Of course, the paper shies away from its own observations and concludes that: "Any cuts must try to minimize harm to patients and communities. Unfortunately, cuts in Medicaid could be almost three times as painful as other cuts: if Albany cuts $2 billion, local governments automatically cut at least $750 million and New York will lose $2.75 billion in federal funds, for a total reduction of $5.5 billion." It is precisely this federal spigot, however, that feeds the cycle of fiscal irresponsibility-and leads to the uncontrolled growth of government at all three levels.
Then there is the issue of government workers: "New York will never get its fiscal house in order unless it deals with employees’ extremely generous benefits. By 2013, the average total compensation — salary, pension contribution and health insurance contribution — for a state employee will be $102,000. While private-sector workers pay about 20 percent of the cost of individual health insurance coverage on average, state employees contribute only 10 percent...The state must insist on higher contributions by all its workers to pensions and health insurance, a lower ceiling on the amount of overtime counted in pension calculations and wage increases in line with those in the economy at large."
So, on balance, the Times is making a contribution to Governor Cuomo's reform agenda in spite of its own high tax proclivities. Things are so bad in the state, that even the Times can't stick its head completely in the sand. That being said, we need to steer clear from the grasping nature of the paper's obsession with getting hold of more and more of the people's hard earned money.

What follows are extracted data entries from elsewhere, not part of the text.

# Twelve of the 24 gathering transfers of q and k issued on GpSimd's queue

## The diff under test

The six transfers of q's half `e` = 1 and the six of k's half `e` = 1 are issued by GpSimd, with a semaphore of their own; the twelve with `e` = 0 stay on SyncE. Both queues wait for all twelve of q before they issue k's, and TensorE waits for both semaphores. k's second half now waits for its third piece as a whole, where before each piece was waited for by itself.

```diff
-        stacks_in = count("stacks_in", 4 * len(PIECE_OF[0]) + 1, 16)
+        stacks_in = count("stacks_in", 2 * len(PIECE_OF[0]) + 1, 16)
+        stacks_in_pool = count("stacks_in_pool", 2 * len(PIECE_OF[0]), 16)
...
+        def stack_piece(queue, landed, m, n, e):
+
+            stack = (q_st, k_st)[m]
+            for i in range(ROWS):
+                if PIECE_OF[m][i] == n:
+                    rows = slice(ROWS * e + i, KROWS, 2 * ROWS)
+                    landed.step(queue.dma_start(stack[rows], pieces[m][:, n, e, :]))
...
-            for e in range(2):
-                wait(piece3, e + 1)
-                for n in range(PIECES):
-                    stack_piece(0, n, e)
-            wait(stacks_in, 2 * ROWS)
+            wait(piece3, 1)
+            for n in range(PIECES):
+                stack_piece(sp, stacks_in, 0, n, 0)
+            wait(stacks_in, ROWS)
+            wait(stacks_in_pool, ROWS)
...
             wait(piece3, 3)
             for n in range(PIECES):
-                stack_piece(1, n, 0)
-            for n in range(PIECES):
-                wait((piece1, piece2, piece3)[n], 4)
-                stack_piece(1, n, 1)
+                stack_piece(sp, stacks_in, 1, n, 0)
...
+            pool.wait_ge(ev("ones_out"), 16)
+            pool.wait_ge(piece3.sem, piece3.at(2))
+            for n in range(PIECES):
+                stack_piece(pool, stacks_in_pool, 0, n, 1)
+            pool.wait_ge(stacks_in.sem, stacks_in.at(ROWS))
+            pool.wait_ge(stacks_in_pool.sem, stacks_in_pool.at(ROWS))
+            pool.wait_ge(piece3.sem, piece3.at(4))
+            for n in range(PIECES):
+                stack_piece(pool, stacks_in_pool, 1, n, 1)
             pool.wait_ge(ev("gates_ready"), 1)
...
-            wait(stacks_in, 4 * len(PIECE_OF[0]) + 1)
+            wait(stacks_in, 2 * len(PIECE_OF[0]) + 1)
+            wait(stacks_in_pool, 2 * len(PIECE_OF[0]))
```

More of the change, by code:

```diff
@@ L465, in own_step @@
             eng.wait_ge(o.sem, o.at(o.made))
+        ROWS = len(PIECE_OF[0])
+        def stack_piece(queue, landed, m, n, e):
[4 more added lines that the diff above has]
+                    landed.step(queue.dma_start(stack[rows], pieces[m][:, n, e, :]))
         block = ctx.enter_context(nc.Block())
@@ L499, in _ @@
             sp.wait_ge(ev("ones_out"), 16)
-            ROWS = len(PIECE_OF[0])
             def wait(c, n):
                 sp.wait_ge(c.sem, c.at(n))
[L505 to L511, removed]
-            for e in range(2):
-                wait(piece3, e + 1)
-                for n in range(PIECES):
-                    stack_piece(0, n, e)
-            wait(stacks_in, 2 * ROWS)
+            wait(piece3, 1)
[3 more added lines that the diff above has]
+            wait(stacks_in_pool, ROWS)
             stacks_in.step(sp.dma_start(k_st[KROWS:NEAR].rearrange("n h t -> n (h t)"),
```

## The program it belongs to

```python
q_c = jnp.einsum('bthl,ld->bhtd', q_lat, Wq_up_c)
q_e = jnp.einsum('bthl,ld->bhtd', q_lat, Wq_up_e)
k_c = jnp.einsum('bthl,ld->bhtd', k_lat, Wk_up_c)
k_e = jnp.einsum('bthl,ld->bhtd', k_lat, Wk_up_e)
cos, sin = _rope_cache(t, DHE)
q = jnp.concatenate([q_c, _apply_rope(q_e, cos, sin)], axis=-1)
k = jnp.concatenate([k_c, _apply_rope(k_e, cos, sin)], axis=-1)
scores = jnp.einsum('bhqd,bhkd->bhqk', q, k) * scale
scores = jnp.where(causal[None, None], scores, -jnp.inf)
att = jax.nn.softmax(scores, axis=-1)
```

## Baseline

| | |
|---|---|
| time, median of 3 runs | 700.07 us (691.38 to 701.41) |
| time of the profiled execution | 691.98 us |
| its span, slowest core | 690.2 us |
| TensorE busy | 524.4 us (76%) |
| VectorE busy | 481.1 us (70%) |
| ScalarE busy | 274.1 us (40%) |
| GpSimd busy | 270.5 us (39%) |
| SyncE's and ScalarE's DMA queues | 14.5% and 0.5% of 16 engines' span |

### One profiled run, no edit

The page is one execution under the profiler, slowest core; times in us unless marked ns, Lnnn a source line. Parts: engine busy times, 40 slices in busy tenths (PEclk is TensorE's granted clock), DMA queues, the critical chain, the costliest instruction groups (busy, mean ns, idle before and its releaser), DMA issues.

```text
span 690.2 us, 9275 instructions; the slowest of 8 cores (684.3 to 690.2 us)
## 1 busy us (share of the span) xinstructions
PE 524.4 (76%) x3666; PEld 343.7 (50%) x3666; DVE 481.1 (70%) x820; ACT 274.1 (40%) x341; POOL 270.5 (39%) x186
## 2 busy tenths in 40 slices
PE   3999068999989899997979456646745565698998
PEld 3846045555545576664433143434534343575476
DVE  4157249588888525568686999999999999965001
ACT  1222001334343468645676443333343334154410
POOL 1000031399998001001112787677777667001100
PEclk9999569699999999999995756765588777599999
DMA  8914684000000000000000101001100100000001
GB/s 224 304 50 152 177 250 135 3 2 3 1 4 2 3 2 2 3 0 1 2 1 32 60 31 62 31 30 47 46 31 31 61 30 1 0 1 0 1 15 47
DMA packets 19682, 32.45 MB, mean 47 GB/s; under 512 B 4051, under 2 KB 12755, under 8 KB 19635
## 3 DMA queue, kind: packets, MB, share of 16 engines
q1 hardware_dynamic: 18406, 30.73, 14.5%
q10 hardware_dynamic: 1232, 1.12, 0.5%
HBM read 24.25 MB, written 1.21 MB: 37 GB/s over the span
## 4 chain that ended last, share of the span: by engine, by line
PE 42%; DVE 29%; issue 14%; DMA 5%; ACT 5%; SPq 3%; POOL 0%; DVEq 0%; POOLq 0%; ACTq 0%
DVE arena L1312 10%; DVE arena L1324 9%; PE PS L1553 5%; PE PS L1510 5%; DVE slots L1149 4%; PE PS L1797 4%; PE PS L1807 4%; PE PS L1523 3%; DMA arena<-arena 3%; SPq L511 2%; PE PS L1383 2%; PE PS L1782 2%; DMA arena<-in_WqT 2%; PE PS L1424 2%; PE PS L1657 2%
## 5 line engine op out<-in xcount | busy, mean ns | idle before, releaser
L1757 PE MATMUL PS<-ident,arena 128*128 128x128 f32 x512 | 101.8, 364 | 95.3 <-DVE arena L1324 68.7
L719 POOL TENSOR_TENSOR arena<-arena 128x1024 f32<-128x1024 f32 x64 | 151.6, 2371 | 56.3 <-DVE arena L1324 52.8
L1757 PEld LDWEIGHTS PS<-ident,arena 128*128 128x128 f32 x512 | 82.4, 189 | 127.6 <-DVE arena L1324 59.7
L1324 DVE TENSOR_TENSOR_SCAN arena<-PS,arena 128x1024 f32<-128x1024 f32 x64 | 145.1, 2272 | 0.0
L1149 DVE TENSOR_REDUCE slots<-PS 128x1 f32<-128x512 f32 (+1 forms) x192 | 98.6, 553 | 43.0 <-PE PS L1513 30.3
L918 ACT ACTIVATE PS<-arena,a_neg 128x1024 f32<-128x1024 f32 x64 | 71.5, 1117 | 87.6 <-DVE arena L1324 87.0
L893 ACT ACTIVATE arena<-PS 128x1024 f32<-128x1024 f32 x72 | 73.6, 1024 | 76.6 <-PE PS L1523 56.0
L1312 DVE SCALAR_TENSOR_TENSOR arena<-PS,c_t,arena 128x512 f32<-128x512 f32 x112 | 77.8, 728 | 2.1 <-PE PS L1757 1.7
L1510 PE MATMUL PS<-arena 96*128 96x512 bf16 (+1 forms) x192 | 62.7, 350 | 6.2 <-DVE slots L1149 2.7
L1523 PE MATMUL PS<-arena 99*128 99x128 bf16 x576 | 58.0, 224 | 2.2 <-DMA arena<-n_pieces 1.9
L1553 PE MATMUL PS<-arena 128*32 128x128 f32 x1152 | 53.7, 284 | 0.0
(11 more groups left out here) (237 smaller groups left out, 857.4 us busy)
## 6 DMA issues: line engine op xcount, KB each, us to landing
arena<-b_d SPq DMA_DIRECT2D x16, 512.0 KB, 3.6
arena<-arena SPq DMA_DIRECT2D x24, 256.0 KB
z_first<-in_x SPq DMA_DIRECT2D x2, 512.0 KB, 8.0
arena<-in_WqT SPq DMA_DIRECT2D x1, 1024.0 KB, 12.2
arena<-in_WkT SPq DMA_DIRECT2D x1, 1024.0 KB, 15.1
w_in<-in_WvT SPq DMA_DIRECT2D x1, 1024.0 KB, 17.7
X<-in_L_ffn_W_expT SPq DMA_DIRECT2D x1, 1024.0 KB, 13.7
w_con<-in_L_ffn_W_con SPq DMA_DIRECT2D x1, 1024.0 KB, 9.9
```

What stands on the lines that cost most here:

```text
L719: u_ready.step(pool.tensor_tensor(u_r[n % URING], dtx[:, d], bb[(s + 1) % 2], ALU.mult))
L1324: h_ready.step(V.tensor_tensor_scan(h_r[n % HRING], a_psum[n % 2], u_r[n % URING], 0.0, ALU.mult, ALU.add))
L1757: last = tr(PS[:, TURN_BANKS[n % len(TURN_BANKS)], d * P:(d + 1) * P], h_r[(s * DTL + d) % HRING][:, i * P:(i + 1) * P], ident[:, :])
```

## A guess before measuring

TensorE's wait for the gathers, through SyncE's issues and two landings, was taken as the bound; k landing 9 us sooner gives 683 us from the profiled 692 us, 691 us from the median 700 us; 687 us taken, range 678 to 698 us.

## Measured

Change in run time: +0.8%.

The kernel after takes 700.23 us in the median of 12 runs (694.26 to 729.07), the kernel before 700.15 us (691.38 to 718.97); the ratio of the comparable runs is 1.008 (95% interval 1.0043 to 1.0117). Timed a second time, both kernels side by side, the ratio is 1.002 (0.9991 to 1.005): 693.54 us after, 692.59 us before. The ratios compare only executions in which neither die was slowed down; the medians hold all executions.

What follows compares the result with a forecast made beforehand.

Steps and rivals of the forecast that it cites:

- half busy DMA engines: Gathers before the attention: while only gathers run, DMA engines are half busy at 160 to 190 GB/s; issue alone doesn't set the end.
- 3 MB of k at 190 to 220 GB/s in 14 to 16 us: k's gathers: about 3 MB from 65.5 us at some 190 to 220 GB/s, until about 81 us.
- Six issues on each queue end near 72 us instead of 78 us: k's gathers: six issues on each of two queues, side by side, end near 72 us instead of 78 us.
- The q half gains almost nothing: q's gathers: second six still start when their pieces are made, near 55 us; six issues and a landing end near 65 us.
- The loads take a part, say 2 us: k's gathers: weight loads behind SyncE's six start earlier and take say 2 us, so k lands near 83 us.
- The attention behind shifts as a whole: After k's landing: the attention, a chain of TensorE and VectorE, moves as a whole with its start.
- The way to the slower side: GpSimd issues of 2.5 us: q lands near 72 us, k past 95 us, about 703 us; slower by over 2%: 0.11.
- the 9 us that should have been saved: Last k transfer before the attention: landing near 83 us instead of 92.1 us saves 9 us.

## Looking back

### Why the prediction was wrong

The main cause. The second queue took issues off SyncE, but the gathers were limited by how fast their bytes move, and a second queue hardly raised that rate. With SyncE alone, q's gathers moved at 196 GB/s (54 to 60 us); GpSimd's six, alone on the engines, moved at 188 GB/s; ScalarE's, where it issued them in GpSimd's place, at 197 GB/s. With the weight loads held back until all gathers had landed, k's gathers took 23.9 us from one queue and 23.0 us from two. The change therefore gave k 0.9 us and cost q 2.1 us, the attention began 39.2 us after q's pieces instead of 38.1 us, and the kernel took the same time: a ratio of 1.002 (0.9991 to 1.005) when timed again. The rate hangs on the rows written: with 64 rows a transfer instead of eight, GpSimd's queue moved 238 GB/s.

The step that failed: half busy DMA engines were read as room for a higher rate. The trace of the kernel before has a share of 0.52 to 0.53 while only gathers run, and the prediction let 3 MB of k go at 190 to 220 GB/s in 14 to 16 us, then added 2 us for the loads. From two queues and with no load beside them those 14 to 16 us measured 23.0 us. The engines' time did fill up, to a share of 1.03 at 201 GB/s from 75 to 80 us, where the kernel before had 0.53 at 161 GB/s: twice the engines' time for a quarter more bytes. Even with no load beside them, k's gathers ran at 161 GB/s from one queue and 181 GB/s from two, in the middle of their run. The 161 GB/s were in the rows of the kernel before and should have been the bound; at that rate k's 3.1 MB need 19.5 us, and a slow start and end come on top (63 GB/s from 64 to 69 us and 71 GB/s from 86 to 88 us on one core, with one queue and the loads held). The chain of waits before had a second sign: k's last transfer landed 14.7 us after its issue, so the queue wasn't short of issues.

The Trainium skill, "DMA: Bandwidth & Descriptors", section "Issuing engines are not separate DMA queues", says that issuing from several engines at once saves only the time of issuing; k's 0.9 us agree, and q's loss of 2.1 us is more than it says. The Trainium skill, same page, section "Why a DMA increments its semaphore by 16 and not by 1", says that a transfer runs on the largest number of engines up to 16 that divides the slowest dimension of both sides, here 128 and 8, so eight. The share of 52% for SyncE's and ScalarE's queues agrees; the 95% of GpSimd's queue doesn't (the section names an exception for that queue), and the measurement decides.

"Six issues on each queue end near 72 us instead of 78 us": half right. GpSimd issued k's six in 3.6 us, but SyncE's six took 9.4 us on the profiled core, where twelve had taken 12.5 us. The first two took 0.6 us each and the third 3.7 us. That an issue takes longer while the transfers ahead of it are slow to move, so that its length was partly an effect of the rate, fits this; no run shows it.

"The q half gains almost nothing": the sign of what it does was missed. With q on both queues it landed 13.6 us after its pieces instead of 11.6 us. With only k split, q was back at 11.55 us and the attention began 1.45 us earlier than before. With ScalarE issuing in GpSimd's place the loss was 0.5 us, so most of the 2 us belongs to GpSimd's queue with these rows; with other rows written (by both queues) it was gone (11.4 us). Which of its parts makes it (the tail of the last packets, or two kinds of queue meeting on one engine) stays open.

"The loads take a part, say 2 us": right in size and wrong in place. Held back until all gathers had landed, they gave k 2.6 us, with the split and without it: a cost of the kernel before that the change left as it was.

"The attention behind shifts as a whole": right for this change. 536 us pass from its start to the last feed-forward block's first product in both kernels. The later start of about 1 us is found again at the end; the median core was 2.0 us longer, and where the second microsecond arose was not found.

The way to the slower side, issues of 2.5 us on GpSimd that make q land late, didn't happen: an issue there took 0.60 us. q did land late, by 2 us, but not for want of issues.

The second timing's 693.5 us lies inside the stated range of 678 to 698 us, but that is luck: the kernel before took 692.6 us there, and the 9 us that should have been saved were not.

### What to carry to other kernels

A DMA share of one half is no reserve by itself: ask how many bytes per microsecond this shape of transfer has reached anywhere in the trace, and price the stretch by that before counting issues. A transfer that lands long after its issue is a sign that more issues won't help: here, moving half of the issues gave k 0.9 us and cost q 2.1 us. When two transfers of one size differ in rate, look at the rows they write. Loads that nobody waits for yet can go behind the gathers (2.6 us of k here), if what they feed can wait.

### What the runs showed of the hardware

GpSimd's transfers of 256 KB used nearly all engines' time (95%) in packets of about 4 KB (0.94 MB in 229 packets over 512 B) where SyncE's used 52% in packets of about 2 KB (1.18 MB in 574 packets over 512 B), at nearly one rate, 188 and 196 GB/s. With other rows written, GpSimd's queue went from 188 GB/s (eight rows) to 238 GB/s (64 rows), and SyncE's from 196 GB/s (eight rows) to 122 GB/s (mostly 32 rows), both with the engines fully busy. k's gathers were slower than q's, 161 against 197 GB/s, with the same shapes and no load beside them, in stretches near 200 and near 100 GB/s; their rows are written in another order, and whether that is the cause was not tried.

Because, even while making a couple of sound arguments for reform, the Times can't seem to help itself-ending its long and winding analysis with the following call: "Mr. Cuomo and the Legislature should also be looking for other sources of revenue. A penny-per-ounce tax on sugary sodas could raise an estimated $465 million in the first fiscal year. This is a no-brainer."
Leaving us with-instead of a soupcon of admiration-a major migraine. The no brainer here is the need to not raise any more revenues-and for the governor to live up to his own campaign promises, pledges that the Times fails to understand form the core of his approach to the state's fiscal crisis. What the paper needs to understand is that government and the citizens both are tapped out-and, lacking the ability to be bailed out by a suspect Mexican billionaire, have simply had enough. Cuomo has drawn the appropriate line in the sand-making the tax advice of the Times happily irrelevant.